The standard error of the residuals from this initial fit is used as the uncertainty (y_err) for subsequent weighted fits.
- Parameters:
da (DataArray) – The data array to be weighted.
is_ph (bool) – Whether the titration is pH-based.
- Returns:
True if the weighting fit was successful, False otherwise.
- Return type:
bool
- clophfit.fitting.core.weight_multi_ds_titration(ds)#
Assign weights to all DataArrays within a Dataset.
Iterates through each DataArray in the Dataset, calling weight_da to estimate y_err. For any DataArray where weighting fails (e.g., due to insufficient data), a fallback error is assigned based on the errors from successfully fitted arrays.
Optimized version with reduced set operations and memory allocations.
- Parameters:
- Return type:
None
- clophfit.fitting.core.analyze_spectra(spectra, *, is_ph, band=None)#
Analyze spectra titration, fit the data, and plot the results.
This function performs either Singular Value Decomposition (SVD) or integrates spectra over a specified band.
- Parameters:
spectra (pd.DataFrame) – The DataFrame containing spectra (one spectrum for each column).
is_ph (bool) – Whether the x-axis represents pH.
band (tuple[int, int] | None) – If provided, use the ‘band’ integration method. Otherwise, use ‘svd’.
- Returns:
An object containing the fit results and the summary plot.
- Return type:
FitResult[Minimizer]
- Raises:
ValueError – If the band parameters are not in the spectra’s index when the band method is used.
Notes
Creates plots of spectra, principal component vectors, singular values, fit of the first principal component and PCA for SVD; only of spectra and fit for Band method.

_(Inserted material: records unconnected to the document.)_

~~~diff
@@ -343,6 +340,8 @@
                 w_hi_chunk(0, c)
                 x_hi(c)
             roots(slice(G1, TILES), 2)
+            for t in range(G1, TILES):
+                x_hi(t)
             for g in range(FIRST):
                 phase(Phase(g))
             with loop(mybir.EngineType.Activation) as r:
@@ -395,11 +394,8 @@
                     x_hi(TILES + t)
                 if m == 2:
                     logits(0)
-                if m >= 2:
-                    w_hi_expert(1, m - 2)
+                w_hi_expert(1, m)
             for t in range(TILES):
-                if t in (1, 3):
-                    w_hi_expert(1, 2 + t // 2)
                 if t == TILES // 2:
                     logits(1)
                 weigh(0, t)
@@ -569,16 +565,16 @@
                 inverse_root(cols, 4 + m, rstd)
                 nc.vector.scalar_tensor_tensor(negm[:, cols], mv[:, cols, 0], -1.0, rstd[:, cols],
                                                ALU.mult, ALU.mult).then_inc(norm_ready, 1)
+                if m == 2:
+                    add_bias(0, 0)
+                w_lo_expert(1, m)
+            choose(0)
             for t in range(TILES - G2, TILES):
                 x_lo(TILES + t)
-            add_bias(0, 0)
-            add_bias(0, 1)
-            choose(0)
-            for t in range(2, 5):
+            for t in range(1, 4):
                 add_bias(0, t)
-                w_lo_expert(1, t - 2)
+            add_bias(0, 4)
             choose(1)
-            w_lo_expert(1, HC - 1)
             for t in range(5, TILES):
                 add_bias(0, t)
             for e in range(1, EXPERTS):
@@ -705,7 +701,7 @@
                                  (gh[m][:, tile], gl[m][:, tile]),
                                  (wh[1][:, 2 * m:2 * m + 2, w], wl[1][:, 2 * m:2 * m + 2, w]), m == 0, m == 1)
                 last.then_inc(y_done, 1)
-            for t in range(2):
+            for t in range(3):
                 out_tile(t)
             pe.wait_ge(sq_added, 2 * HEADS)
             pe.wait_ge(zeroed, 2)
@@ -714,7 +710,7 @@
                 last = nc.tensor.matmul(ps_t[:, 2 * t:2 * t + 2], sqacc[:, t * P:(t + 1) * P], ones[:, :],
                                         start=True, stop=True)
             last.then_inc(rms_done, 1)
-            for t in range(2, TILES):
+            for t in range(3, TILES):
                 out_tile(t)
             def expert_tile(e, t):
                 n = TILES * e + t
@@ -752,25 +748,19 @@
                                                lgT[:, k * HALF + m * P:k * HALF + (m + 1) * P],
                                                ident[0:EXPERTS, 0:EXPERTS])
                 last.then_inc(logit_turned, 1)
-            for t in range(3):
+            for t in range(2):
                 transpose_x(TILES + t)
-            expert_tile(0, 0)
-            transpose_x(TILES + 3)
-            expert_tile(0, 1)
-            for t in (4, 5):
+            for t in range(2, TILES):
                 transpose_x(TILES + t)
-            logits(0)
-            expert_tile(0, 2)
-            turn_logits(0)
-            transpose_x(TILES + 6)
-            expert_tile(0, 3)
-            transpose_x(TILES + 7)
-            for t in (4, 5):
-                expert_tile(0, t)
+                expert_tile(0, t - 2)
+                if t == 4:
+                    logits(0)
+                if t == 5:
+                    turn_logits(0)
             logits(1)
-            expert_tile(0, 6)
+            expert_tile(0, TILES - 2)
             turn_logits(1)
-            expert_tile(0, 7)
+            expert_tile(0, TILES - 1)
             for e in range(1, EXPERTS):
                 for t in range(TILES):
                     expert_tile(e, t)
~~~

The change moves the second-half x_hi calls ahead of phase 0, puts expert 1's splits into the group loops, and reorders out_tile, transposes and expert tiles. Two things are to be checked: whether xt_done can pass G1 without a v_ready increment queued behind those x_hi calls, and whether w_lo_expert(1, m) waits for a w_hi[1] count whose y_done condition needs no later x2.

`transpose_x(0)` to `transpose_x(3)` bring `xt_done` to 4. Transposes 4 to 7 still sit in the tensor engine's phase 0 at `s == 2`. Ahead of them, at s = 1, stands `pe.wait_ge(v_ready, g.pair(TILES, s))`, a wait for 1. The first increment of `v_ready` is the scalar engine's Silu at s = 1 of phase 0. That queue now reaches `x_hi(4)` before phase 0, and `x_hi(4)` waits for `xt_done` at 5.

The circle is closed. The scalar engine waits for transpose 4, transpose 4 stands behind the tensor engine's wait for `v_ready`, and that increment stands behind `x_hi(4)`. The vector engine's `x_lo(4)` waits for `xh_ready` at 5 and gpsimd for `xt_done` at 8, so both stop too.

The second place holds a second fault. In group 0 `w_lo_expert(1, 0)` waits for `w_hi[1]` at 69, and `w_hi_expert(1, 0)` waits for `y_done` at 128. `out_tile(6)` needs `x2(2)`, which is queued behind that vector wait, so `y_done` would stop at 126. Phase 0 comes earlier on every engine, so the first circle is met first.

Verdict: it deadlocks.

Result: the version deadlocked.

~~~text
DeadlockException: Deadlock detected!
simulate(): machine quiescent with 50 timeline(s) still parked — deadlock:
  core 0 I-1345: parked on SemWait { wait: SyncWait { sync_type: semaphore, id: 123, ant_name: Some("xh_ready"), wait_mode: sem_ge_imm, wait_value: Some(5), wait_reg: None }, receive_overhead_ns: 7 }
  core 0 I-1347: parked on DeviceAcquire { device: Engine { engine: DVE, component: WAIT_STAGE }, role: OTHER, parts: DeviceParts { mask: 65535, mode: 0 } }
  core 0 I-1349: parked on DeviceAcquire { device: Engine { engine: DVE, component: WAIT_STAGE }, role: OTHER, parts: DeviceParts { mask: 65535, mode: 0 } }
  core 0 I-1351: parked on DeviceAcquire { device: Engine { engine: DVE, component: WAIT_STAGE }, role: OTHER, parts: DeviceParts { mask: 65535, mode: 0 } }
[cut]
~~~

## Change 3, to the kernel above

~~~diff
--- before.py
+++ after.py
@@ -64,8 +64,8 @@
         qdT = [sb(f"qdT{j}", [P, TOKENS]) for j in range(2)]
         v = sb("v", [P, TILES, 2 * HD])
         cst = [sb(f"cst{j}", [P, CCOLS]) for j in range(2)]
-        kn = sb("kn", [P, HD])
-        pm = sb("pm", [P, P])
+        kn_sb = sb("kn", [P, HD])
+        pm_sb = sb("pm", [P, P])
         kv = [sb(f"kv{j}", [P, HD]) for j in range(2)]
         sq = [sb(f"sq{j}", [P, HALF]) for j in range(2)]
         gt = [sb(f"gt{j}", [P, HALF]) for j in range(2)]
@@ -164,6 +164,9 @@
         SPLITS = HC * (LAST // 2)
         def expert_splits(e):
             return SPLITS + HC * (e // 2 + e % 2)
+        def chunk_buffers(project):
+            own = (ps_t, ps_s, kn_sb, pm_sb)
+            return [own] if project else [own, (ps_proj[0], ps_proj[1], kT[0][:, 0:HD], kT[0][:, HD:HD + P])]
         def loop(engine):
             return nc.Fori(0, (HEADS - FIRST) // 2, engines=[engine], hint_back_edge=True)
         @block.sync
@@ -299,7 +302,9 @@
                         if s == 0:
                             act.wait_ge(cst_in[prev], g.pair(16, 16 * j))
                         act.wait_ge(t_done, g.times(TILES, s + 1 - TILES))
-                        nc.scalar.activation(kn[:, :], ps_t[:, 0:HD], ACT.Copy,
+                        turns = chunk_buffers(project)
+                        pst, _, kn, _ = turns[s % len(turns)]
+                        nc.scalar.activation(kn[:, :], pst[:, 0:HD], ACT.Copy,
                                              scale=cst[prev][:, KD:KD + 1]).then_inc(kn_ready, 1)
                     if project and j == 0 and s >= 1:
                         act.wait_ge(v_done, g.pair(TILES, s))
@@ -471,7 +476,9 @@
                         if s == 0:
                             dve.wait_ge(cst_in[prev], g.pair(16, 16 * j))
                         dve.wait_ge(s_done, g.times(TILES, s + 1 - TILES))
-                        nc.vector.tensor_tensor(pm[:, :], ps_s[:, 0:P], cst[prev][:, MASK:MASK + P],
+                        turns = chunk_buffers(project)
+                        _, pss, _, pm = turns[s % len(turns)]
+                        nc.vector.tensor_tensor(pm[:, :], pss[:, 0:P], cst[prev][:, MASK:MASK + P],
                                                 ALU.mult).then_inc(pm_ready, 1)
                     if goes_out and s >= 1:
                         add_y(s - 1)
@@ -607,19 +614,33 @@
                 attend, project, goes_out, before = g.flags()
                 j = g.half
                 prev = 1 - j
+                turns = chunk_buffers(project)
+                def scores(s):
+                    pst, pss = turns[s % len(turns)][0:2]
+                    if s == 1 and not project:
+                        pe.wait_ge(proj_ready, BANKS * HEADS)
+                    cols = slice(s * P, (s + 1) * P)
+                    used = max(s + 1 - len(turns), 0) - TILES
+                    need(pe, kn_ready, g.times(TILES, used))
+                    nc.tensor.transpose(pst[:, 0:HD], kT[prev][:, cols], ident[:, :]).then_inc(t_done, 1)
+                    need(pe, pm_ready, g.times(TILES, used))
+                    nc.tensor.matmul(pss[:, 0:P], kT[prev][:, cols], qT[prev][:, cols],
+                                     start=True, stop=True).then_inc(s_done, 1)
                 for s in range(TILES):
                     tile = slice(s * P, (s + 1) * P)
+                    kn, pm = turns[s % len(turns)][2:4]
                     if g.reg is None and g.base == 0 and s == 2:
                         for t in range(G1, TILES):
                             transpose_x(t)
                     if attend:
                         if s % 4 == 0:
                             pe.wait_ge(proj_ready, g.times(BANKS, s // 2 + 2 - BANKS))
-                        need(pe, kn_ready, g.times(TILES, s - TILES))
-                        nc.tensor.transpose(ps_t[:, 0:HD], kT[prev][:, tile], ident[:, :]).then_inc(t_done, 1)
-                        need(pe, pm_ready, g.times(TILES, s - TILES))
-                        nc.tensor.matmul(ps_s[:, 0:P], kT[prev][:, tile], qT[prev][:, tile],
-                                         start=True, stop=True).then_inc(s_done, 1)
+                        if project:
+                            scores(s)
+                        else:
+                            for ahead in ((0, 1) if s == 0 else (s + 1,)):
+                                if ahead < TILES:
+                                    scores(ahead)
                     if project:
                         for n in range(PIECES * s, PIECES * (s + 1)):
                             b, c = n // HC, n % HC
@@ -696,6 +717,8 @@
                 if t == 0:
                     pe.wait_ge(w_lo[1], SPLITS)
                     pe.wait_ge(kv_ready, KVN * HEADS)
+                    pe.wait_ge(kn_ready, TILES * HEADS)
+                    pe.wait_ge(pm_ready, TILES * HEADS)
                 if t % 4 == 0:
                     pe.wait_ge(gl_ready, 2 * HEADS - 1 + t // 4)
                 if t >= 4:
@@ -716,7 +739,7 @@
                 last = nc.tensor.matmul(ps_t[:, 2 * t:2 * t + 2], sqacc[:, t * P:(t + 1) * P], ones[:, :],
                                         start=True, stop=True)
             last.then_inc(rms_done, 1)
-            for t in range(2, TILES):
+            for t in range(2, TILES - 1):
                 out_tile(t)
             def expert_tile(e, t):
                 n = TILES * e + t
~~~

- clophfit.fitting.core.fit_binding_glob(ds, *, robust=False)#
Analyze multi-label titration datasets and visualize the results.
- Parameters:
ds (Dataset) – Input dataset with x, y, and y_err for each label.
robust (bool) – If True, use Huber loss for robust fitting (reduces outlier influence).
- Return type:
FitResult[Minimizer]
- Raises:
InsufficientDataError – If there are not enough data points for the number of parameters.
Notes
Parameter uncertainties are scaled by sqrt(reduced_chi_sq) via lmfit’s Minimizer(scale_covar=True), which improves coverage when errors are underestimated.
Residuals returned are WEIGHTED (weight * (observed - predicted)) where weight = 1/y_err. This is appropriate for heteroscedastic data where different observations have different uncertainties. For homoscedastic data, weighted and raw residuals are proportional.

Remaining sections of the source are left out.